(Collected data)
§ §

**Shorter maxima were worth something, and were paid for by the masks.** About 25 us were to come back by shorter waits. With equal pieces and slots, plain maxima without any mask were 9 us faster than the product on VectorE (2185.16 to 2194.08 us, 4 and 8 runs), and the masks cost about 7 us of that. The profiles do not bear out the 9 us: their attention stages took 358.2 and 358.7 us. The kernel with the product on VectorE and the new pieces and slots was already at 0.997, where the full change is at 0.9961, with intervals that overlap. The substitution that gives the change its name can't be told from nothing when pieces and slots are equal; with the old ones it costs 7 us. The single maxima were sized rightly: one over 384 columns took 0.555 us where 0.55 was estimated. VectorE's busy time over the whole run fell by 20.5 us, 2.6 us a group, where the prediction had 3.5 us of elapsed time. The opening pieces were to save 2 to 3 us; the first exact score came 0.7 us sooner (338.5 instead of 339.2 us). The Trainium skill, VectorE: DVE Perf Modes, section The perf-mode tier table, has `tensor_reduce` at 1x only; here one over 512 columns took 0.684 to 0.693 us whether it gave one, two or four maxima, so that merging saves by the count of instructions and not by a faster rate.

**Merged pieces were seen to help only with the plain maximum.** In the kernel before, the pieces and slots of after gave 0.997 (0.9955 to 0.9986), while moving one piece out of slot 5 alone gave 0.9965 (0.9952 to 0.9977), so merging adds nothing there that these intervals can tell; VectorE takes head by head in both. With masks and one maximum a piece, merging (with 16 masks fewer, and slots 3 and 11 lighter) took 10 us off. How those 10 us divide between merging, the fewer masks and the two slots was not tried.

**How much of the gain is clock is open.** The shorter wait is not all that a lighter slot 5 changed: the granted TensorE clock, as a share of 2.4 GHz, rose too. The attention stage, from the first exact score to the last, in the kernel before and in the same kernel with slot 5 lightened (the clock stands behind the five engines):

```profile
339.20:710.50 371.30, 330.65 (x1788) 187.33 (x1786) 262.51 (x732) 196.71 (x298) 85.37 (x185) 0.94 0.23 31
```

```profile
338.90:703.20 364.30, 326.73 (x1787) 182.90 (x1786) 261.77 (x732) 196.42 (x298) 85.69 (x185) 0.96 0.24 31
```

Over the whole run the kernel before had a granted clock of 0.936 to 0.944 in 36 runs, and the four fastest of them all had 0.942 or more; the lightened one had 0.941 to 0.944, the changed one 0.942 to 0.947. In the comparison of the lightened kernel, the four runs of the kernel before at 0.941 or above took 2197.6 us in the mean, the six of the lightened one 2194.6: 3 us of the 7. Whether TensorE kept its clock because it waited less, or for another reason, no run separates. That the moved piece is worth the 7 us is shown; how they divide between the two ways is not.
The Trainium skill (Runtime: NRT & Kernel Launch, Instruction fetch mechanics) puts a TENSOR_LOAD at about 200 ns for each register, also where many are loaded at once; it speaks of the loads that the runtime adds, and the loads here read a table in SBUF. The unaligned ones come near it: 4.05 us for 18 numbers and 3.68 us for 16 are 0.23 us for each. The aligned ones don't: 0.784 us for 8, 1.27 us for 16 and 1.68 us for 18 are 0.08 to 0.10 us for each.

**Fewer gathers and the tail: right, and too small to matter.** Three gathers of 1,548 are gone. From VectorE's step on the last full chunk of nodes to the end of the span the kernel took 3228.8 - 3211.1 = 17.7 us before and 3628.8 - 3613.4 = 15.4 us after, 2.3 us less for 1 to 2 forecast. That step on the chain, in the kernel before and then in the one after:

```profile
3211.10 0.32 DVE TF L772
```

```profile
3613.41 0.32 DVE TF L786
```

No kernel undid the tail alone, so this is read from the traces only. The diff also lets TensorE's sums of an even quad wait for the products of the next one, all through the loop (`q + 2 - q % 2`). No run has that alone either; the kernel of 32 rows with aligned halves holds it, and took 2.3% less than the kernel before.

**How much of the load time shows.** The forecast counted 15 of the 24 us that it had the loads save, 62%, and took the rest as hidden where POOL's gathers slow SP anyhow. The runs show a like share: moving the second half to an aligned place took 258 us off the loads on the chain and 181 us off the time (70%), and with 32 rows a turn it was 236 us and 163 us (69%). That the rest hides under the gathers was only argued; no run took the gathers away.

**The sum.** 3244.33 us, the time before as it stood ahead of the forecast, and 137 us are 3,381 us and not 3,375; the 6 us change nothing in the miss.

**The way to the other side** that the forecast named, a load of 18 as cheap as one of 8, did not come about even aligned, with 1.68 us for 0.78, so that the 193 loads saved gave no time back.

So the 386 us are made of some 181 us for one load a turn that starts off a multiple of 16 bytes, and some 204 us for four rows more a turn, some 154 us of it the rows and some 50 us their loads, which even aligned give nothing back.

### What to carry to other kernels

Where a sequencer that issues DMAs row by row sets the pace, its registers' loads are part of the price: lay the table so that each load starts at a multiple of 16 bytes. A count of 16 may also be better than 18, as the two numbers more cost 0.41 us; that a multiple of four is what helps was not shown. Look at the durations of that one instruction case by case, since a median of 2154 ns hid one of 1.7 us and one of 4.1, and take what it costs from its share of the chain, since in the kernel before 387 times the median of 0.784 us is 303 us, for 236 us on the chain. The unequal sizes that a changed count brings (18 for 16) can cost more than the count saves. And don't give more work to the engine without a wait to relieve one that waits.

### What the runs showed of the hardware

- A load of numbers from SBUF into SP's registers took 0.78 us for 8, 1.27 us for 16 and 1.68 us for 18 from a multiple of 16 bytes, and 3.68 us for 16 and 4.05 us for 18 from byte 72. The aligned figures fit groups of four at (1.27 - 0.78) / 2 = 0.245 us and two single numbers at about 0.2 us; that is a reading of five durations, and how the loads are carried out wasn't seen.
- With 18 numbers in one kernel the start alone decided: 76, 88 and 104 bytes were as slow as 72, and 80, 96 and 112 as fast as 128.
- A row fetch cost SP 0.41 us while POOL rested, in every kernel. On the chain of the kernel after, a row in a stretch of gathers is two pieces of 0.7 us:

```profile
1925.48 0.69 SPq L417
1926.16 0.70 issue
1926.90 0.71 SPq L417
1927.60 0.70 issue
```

§ §

Task =>
Where does the word "POOL" appear in the records? Copy every line that holds it.

Solution for this problem =>
**How much of the load time shows.** The forecast counted 15 of the 24 us that it had the loads save, 62%, and took the rest as hidden where POOL's gathers slow SP anyhow. The runs show a like share: moving the second half to an aligned place took 258 us off the loads on the chain and 181 us off the time (70%), and with 32 rows a turn it was 236 us and 163 us (69%). That the rest hides under the gathers was only argued; no run took the gathers away.
- A row fetch cost SP 0.41 us while POOL rested, in every kernel. On the chain of the kernel after, a row in a stretch of gathers is two pieces of 0.7 us:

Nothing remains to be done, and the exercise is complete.